親は、子どもの意見を受け止める姿勢をつくって話を聞きたい(写真はイメージ)

大きな声ではっきり言う。身振り手振りもプレゼンには重要

――保育園や学校で意見を言う場合、自分の意見が相手に伝わり、かつケンカにならないようにする工夫などはありますか?

日本の場合は、ひとりの子だけプレゼン力があると、その子がクラスで「出る杭」になって浮いてしまうことがあります。ですから私は公教育でも私立の学校でも、クラス全員に対してワークショップを行います。するとクラス内の心理的安全性が高まって「何を言っても安心だ」となり、全員のプレゼン力が伸びていきます。

11で意見を言うときもみんなの前で言うときも、問いかけの口調や表情、身振りも大事です。同じ意見でも、厳しい顔や無表情で言うより、口角を上げて笑顔で話したほうが伝わりやすいですよね。楽しそうに身振りをしながら言うのもポイントです。まずは大人のほうが子どもに話すときにやってあげるとわかりやすいでしょう。

また、学校でも家庭でも意外と教育されないのが「はっきりと聞こえる声でしゃべること特に学校で発表をするときなどはうわずっていたり、声が小さかったり弱かったりすると信憑性が低く聞こえてしまいます。これは、大人も同様です。特に、何か相手にマイナスの効果になることをきちんと意見するときには、しっかりした声を作ることが大事です。詳しくは私の本を参考にしてください。

発声練習

口を「いーっ」と発声するときのように横長に伸びた形にして、しっかり奥歯をかみ合わせたら、歯の間から息を「スーッ、スーッ」と強く吐き出します。これは、喉の奥にある声帯を鍛える動きで、プロサッカー選手も、遠くにいるチームメイトに大きな声で指示を出せるように取り入れているトレーニングです。

「スーッ、スーッ」と息を強く吐き出す

『話す力で未来をつくる ~プレゼンアドバイザーが伝える 子どもの思考力 判断力 表現力を伸ばすチャレンジ~ 』より引用

また、音楽と一緒で、序奏があって盛り上がりがあって、クライマックスがあって終了がある、のような話し方ができるといいですね。子どもの言葉は短いですから、「もう少しながーくゆっくりお話してみて」「しゃべるときも文章になるかなって意識するといいよ」みたいに言ってあげるといいんじゃないでしょうか。

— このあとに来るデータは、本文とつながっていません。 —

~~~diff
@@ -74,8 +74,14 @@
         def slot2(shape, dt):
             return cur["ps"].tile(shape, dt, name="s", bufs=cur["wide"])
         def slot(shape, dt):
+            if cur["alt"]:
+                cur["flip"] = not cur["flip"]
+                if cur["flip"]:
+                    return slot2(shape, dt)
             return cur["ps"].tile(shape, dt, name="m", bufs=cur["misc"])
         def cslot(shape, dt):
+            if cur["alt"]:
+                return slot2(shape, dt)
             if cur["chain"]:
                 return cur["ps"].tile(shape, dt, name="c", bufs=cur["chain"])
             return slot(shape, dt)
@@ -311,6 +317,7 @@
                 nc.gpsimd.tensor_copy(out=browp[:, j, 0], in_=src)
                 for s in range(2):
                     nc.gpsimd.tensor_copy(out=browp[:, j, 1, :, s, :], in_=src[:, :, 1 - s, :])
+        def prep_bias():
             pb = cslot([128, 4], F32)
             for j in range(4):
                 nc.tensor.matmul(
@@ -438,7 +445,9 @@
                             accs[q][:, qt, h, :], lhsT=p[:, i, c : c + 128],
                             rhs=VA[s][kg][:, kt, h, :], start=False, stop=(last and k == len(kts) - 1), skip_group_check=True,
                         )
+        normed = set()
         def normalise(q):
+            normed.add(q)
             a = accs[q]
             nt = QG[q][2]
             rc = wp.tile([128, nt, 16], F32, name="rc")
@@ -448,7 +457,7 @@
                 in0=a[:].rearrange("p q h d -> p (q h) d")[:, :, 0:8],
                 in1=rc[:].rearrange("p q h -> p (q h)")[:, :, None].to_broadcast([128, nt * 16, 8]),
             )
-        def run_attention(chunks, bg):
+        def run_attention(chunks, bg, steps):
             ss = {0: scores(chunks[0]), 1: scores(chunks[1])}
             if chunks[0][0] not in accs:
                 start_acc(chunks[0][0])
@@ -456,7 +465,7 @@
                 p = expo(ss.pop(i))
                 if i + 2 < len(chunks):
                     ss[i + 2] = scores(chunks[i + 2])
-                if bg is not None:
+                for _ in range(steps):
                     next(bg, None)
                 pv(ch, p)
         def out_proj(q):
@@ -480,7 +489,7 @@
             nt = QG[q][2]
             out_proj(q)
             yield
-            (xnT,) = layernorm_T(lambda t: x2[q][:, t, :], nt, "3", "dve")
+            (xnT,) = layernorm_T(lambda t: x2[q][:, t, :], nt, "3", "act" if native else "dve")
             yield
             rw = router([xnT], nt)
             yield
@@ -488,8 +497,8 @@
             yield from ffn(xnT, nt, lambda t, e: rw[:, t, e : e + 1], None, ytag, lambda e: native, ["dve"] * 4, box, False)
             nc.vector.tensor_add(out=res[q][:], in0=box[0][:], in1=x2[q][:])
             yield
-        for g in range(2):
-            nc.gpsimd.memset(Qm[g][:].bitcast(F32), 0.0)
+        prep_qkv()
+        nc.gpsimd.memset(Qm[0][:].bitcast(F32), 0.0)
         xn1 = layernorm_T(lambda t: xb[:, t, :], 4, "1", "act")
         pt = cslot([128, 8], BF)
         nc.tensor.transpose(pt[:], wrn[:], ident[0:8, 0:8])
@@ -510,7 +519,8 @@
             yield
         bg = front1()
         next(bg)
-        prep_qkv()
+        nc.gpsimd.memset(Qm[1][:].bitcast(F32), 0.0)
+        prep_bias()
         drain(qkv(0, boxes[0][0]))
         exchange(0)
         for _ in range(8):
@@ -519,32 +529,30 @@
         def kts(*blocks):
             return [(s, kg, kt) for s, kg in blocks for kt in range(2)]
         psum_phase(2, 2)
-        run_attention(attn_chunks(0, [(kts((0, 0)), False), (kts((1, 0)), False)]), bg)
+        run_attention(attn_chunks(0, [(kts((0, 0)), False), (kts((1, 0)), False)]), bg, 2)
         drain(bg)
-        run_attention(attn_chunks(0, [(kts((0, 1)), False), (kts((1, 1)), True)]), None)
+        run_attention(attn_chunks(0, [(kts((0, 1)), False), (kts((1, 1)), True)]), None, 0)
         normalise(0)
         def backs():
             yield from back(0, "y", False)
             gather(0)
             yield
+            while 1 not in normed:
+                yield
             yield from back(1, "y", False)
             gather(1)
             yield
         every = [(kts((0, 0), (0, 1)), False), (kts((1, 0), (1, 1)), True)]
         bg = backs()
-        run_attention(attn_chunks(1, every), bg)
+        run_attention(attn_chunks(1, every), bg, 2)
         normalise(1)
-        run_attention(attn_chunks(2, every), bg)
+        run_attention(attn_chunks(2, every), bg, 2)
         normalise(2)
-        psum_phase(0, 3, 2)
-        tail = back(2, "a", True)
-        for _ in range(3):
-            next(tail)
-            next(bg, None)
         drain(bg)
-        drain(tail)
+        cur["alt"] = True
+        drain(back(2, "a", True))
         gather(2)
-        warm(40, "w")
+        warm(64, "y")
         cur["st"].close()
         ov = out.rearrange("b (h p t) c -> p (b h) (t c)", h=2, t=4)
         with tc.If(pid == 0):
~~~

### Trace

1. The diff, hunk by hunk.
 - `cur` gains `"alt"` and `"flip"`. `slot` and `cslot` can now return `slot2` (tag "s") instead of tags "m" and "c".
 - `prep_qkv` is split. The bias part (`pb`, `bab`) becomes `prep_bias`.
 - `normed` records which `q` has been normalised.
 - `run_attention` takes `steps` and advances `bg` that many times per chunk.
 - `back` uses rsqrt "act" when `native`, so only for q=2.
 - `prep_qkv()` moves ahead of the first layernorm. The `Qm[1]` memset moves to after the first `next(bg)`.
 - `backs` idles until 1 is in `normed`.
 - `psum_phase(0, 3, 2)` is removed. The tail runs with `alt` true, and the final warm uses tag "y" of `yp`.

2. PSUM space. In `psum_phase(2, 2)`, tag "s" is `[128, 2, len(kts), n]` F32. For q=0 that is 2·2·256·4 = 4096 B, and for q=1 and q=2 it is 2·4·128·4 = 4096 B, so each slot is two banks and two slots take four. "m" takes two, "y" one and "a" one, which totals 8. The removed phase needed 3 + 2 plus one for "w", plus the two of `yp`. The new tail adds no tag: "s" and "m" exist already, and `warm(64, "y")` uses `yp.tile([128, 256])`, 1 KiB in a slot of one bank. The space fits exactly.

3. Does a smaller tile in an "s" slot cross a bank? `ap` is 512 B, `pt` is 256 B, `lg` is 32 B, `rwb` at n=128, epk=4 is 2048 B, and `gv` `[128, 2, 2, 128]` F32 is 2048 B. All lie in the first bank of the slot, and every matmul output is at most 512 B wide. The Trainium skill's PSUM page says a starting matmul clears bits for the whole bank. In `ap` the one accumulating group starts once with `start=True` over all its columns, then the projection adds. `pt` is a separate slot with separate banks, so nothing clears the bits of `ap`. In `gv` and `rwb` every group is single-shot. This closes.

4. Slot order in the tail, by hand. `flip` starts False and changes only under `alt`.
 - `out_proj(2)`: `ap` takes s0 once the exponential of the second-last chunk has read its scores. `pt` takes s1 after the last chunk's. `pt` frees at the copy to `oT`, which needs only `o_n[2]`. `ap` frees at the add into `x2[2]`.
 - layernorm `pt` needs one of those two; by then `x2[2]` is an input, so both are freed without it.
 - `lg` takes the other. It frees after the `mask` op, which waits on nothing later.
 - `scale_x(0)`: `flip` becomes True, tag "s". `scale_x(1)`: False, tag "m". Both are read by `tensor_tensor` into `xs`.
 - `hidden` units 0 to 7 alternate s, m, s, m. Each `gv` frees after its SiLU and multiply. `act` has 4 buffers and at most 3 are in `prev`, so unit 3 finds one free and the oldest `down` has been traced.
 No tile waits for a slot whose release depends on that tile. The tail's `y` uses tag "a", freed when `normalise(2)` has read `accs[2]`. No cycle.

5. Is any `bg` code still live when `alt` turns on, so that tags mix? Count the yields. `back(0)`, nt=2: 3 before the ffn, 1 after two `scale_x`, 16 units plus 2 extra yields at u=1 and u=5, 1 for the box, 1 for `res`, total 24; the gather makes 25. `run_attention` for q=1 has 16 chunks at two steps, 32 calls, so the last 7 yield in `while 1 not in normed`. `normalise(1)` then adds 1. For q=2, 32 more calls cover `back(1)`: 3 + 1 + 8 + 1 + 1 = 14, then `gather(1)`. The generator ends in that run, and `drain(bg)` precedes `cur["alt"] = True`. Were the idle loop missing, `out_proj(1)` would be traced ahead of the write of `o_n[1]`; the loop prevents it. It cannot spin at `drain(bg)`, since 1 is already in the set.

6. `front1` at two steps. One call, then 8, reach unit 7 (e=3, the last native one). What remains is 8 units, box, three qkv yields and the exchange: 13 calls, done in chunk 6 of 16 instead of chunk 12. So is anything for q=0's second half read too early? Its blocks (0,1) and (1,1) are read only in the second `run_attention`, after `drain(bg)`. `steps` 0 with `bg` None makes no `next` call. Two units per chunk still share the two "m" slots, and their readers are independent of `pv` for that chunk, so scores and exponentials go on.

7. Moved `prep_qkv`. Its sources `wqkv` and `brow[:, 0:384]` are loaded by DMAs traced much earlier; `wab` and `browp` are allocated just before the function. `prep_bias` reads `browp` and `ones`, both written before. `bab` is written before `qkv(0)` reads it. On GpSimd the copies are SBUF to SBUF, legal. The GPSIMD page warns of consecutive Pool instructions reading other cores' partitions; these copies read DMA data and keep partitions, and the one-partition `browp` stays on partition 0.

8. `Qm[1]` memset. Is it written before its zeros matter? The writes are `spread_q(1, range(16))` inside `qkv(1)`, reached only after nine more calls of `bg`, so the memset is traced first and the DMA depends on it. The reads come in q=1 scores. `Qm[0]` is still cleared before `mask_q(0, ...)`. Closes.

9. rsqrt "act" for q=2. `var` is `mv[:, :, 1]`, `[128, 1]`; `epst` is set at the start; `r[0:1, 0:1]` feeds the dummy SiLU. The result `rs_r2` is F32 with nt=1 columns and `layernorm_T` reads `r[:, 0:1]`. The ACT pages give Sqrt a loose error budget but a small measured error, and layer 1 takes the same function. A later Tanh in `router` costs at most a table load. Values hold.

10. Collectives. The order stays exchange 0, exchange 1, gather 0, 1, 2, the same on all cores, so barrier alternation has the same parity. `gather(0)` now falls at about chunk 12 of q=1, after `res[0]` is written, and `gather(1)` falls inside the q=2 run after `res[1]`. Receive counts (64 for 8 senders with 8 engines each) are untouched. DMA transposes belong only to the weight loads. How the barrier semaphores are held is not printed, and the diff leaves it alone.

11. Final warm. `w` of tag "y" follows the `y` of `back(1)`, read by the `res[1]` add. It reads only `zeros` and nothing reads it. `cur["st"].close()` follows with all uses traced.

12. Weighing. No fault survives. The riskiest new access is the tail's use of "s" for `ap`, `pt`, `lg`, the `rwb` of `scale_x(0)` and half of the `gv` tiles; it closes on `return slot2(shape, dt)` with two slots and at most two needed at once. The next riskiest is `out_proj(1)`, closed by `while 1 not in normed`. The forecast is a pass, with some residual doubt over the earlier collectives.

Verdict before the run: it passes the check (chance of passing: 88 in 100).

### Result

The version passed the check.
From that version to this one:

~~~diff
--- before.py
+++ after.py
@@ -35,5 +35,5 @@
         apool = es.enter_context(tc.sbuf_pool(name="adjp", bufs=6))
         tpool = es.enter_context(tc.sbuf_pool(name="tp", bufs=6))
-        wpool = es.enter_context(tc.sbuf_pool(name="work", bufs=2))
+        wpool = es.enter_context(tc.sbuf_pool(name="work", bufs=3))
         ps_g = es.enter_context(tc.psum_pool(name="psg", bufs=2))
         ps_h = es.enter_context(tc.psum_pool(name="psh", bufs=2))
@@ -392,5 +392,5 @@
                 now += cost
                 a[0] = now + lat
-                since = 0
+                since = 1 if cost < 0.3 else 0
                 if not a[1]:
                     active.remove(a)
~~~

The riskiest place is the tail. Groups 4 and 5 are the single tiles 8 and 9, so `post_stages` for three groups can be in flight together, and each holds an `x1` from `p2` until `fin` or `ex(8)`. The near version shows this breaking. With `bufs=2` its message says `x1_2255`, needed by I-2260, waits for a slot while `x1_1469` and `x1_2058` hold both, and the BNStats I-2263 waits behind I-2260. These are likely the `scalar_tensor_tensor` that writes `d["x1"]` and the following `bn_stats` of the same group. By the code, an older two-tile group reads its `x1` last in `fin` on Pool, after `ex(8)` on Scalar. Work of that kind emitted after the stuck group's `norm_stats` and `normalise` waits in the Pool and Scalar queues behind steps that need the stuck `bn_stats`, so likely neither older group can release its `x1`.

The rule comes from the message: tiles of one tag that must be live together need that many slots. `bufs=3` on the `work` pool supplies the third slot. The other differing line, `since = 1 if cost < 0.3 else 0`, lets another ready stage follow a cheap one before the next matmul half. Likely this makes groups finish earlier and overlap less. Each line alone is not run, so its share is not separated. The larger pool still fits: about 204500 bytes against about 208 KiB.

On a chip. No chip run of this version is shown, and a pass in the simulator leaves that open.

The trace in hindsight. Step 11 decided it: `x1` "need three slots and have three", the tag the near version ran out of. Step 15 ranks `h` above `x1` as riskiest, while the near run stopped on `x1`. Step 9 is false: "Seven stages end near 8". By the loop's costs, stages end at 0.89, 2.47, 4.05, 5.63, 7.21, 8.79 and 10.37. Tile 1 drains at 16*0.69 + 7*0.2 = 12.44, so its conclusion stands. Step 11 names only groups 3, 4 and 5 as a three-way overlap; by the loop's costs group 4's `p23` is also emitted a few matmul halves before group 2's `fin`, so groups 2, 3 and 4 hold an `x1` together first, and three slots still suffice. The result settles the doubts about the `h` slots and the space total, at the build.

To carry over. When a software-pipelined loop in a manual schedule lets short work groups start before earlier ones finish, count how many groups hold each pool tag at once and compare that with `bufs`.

常識の枠を超えた子どもの発想力とプレゼン力を称えよう!

――竹内さんがこれまで聴いてきたお子さんたちの意見で、「これはイイ!」と記憶に残るものはありますか?

私は、常識の枠を超えた意見が好きなんです。枠にとらわれないで自分の発想を豊かに表現するものが印象に残ります。

以前プレゼン大会の審査員をしたとき、私がすごいと思ったのが「課金のゲームがどれだけよくないか」をテーマにした小学校6年生のプレゼン。お金の大切さを実感するために「ブロッコリーを栽培してみた」というのです。

しかし、栽培がうまくいかず商品にならなくて、見かねた大人が15円で買ってくれたという話なんですが。「こんなに苦労して15円しかもらえなかったのに、1回の課金が100円って、使いすぎだと実感した」という主張でした。大人では考えもつかないですよね。正論だけを繰り返すより、こんなふうに自分らしい体験で語れるところがおもしろいと思いました。

生成AIでさまざまなことができる近未来では、AIの学習を飛び越えた発想や尽きない情熱こそが人間に残された力ではないかと思うのです。子どもたちの枠にとらわれない発想力と体験を、楽しくおもしろく語れるプレゼン力を、大人は大事にしてあげたいですね。

『話す力で未来をつくる ~プレゼンアドバイザーが伝える 子どもの思考力 判断力 表現力を伸ばすチャレンジ~ 』

著/竹内明日香( WAVE出版)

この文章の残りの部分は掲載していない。